Back in January, we were all looking at what was happening in China. The coronavirus outbreak was hitting hard the country and his economy, entire cities were put under lockdown and the all world was observing how they were facing the emergency, with the hope and perhaps the illusion that all that pain would never hit us. We were wrong, the world was wrong.

We finally realized that globalisation has his side effects, that we are not immune to epidemics and we need to learn how to cope with them and other health crisis in the future.

Entire countries all around the world are now under lockdown, with tremendous consequences on the economy that we can only try to imagine, right now.

The difference between this and the other economic crisis of the past is one: the other economic and financial crisis have hit the demand side, therefore governments and financial institutions knew exactly how to deal with the shock and which measures to put in place to boost the demand and the GDP growth. This epidemic, and the consequent closure of entire cities and factories, has hit both the demand and the supply sides, therefore it is way more complicated for institutions around the world to find the right tools to deal with this matter.

While the magnitude of the crisis has not been assessed yet, some experts suppose that the world will face an even bigger recession than the one that triggered the 2007 financial crises, with a loss of 8-9% in the Italian GDP, according to an ISTAT preliminary study.

The reaction of the financial markets has been dramatic as well. The Dow Jones index tumbled in many occasions at an incredible speed, at the beginning mainly because of the price war on the oil market and then because of the coronavirus spreading in the USA, recording the worst daily performance since 1987 on the 16th of March. In Europe, the market’s reaction has been even more violent, with FTSE MIB recording the worst performance ever, losing 17% of the entire Market capitalization in just one day. But heavy losses have struck also the other stock markets, with panic-selling days in French, German and UK markets.

In response to the crisis, Governments and Central Banks have tried to mitigate its impact on the world’s economy. The Federal Reserve System has implemented his Expansive Monetary Policy, by cutting the interest rate and increasing the liquidity in the financial system. Despite the initial hesitations, the ECB has finally taken the same road, approving an extraordinary plan to help businesses and the financial system endure the crisis, and pledging for a Spreads control.

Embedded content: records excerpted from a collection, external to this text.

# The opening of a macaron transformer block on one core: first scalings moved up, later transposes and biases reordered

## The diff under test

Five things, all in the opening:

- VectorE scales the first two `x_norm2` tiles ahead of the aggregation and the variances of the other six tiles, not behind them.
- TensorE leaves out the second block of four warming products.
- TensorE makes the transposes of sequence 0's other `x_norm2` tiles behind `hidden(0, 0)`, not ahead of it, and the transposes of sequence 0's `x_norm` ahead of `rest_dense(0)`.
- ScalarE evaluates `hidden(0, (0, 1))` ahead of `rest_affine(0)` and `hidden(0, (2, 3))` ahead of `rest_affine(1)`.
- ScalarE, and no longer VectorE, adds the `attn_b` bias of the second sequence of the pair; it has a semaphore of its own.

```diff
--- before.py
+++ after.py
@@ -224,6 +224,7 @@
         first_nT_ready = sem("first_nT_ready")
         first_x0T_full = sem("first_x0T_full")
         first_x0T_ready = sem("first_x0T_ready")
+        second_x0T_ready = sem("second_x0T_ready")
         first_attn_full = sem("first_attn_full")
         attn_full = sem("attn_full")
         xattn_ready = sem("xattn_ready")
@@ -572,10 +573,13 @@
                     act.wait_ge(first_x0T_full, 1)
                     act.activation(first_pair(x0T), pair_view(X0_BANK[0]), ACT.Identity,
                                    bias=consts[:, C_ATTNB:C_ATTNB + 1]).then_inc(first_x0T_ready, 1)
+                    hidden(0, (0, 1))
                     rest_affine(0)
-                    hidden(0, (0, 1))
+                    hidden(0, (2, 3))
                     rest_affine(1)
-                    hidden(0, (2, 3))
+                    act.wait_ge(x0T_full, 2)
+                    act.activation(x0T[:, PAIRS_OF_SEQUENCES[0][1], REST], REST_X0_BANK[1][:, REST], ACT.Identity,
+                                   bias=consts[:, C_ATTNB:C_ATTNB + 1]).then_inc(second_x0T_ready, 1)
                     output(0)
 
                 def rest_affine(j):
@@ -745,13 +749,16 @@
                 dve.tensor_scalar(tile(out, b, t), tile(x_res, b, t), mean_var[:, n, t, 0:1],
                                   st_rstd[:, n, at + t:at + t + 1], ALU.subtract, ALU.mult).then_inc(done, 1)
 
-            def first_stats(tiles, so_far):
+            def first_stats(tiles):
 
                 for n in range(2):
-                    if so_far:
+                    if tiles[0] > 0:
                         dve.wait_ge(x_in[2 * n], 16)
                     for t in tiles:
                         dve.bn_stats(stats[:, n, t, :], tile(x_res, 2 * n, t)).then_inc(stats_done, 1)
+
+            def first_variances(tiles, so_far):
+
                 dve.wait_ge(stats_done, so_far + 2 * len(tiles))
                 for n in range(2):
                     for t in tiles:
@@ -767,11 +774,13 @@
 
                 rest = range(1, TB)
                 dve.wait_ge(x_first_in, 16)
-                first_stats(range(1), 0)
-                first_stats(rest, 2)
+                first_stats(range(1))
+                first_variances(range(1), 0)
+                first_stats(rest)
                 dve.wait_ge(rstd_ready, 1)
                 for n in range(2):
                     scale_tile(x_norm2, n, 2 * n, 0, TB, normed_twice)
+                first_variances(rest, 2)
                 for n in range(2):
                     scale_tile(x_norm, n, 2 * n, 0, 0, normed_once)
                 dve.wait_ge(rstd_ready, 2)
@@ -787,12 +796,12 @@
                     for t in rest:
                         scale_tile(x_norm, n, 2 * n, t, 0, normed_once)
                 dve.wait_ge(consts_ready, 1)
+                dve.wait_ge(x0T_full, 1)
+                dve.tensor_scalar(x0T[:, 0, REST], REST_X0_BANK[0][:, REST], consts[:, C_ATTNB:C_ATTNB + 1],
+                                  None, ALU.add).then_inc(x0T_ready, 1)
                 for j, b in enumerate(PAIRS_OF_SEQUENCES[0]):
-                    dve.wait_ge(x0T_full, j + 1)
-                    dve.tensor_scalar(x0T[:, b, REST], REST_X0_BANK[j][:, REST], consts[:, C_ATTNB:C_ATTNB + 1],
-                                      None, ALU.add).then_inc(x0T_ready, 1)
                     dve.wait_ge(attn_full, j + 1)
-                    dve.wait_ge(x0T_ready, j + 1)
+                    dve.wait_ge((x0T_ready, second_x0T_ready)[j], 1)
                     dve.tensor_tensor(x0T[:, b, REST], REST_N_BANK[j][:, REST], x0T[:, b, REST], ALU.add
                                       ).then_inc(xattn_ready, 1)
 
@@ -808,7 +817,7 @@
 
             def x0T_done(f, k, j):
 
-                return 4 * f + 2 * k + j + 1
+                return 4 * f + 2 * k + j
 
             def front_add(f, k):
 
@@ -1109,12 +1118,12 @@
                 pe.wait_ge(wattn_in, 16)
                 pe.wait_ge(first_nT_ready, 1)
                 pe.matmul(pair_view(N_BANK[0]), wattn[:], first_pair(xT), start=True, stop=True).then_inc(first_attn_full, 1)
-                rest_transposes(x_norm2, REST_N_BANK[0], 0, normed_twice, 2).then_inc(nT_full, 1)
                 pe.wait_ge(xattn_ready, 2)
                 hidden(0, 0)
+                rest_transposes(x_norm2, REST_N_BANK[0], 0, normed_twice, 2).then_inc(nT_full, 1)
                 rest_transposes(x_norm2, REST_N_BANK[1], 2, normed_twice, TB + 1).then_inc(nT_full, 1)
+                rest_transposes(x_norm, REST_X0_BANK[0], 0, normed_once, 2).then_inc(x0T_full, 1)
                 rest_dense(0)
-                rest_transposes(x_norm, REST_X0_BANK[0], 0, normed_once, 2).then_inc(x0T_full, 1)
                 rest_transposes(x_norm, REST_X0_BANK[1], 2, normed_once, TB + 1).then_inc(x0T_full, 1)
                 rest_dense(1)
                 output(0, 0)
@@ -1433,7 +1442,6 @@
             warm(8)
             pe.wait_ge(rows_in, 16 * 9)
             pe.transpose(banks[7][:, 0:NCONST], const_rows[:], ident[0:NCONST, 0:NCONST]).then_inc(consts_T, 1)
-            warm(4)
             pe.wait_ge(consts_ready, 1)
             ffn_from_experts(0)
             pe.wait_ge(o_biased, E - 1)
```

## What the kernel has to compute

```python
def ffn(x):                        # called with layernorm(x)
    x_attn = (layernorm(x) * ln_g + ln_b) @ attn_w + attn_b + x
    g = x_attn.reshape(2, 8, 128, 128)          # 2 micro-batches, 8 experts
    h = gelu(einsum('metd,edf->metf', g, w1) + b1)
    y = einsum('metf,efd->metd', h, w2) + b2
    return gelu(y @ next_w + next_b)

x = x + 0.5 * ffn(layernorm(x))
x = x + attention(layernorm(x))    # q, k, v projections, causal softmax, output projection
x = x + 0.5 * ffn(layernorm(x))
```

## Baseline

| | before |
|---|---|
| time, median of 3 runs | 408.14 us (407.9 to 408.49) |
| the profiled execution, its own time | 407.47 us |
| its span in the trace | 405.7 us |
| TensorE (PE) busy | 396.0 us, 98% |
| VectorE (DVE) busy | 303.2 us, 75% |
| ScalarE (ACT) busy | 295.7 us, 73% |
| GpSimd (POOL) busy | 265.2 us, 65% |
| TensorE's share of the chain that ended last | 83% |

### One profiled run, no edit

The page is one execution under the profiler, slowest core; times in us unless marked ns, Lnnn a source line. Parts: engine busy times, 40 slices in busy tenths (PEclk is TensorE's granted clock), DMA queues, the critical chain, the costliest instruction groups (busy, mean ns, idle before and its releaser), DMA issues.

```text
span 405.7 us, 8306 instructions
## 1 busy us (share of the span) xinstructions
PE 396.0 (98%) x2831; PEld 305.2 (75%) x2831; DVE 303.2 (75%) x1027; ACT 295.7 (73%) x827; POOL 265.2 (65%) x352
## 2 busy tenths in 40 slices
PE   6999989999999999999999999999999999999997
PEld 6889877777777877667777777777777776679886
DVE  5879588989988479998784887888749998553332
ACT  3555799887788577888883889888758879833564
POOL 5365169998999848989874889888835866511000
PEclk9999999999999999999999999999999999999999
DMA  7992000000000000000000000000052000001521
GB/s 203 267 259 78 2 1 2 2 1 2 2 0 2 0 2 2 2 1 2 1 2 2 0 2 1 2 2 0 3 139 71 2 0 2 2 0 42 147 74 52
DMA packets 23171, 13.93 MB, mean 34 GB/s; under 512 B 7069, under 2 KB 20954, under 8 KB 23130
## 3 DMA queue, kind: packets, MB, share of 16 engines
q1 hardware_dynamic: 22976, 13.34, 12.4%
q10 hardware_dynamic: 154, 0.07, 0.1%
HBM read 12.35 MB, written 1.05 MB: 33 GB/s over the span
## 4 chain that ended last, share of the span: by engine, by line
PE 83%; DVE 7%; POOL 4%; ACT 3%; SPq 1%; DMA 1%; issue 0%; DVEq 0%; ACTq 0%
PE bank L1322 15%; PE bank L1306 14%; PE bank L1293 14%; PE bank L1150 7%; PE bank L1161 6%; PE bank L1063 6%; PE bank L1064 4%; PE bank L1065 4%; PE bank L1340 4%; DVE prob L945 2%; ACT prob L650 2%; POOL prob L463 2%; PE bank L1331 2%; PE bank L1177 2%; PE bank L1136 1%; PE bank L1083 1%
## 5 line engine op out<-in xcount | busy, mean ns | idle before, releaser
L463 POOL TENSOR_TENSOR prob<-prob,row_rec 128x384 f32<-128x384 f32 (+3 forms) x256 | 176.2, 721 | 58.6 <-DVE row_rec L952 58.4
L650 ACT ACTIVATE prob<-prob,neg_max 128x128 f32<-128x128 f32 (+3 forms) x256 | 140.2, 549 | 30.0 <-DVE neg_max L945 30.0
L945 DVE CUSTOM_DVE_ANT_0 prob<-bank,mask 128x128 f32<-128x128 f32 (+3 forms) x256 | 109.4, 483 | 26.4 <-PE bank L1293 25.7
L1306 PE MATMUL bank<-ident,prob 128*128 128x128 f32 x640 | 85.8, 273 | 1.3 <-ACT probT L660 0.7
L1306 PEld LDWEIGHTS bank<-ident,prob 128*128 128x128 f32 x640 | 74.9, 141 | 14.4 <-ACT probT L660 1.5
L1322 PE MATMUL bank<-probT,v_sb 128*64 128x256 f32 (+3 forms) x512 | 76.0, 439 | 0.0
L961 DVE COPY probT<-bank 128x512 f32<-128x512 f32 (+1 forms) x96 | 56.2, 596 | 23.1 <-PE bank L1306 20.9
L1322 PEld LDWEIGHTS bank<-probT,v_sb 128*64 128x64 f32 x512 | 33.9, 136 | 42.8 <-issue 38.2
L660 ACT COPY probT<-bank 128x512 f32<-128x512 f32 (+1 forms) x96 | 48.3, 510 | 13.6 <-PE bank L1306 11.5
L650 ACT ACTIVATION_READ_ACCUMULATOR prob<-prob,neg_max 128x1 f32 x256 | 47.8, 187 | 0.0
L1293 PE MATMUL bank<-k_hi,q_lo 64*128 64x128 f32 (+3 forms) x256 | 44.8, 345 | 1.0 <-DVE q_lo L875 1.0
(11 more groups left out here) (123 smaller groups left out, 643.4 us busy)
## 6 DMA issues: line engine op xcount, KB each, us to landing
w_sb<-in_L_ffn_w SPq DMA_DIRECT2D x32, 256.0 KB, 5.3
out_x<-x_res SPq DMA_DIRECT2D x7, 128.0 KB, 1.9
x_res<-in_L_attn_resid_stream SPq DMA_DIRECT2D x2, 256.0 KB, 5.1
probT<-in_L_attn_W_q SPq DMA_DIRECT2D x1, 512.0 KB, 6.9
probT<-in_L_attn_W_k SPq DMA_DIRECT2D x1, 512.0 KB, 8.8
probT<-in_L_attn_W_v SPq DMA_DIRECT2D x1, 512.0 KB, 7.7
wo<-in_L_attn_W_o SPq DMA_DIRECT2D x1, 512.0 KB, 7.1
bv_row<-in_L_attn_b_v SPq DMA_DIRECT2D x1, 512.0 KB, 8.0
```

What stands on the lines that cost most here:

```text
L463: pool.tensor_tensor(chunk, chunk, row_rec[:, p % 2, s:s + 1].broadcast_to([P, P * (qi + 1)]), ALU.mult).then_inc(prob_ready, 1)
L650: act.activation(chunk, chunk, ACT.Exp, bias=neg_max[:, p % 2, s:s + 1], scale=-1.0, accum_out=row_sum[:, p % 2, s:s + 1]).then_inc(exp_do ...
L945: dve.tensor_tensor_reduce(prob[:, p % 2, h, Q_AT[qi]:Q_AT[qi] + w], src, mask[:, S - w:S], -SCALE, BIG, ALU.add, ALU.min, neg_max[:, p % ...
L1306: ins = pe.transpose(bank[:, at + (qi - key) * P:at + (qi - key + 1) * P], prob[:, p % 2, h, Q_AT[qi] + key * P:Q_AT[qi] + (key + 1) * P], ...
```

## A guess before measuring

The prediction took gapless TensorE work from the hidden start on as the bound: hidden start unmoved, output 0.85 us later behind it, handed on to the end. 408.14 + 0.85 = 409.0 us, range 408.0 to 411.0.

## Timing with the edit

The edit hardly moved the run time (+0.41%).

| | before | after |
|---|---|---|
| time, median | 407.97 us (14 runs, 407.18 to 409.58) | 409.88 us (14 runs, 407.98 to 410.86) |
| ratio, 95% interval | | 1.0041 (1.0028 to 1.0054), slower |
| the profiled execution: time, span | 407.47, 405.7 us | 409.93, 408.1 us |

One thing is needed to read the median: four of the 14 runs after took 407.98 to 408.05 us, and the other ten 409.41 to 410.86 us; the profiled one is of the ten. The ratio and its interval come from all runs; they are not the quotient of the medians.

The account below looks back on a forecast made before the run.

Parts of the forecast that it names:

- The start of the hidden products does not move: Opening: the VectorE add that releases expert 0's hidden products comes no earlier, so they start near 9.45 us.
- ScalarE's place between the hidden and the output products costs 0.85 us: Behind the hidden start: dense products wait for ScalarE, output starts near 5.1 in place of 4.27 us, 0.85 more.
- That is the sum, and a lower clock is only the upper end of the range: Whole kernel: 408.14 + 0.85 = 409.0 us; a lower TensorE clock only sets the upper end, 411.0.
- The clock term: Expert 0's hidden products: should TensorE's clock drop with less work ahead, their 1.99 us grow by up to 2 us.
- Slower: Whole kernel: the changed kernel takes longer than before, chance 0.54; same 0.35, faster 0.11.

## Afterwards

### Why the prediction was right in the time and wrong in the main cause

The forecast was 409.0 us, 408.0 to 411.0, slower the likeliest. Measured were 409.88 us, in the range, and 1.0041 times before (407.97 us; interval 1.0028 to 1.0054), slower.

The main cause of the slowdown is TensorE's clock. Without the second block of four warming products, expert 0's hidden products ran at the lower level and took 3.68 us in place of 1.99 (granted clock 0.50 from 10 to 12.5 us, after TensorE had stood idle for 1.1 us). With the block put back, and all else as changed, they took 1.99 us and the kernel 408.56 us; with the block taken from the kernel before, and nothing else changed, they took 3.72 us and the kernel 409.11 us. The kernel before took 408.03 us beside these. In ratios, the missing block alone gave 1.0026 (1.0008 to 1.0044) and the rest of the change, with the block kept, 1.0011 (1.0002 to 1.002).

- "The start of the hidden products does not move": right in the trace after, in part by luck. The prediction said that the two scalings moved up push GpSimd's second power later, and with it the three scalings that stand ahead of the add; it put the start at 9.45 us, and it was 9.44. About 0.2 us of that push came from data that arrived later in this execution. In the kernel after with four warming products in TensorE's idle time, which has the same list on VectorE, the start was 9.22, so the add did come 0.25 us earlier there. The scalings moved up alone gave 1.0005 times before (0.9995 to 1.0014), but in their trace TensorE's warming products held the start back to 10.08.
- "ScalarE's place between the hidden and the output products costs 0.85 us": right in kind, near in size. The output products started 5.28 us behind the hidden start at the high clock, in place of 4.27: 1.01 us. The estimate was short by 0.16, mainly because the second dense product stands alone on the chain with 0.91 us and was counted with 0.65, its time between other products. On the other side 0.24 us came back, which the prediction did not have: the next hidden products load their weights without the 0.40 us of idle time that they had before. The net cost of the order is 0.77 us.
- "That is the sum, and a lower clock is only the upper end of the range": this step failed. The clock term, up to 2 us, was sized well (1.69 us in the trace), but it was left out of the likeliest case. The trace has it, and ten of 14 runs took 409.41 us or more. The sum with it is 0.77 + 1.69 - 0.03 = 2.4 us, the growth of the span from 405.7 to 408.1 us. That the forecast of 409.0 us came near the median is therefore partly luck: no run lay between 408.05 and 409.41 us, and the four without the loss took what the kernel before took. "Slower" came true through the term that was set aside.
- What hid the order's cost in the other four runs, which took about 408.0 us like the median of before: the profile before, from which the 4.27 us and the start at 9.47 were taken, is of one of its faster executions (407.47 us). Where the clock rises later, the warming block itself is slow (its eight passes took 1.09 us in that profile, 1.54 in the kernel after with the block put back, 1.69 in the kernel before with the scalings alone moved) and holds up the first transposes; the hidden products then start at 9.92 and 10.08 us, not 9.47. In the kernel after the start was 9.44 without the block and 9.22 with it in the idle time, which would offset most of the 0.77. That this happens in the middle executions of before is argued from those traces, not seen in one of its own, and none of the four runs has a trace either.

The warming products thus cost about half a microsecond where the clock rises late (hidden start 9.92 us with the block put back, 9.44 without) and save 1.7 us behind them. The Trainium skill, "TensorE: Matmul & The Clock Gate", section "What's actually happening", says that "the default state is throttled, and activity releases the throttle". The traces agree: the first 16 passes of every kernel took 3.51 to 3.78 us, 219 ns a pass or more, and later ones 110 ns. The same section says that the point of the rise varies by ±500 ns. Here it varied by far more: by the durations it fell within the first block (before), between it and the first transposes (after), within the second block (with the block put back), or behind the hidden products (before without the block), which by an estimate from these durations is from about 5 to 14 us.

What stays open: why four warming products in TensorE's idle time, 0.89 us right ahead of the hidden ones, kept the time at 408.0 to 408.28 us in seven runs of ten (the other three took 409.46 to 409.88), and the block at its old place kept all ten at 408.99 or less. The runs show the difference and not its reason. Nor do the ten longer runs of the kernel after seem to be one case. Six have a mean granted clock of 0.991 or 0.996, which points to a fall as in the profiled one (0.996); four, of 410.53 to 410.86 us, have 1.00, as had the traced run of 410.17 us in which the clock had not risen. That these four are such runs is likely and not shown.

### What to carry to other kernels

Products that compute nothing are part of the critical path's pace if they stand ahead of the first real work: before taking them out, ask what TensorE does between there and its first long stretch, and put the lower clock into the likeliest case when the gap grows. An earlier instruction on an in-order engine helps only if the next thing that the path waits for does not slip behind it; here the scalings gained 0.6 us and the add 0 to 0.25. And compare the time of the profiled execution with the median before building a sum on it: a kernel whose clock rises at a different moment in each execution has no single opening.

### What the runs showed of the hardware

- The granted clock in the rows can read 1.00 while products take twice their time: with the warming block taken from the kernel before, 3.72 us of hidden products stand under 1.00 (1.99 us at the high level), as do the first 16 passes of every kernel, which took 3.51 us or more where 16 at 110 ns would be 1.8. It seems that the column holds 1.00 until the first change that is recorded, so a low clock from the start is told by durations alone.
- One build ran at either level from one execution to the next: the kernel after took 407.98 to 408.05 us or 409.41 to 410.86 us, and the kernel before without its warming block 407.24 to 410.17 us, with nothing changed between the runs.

Moreover, expansive fiscal policies have been put in place by all governments as well, with deficit increasing, taxing cuts, payment delays and social shock-absorber in most of the cases, in response to factories closing and consumption fall.

Will it be enough? It is not an easy question. Much depends on how long the crisis will last.

For sure, the expansive measures must be kept for a long time after the end of the crisis.

This time, a unitary response is to be hoped, especially at a European level. The European Union is at a very important crossroad, and only its strengthening can lead to an orderly and quick solution to the crisis. Without a common approach, the long-term effects of the disease could be enormous, and the EU may not survive. As with all the biggest events that scared our existence, may this just be a springboard to a bright, more conscious future.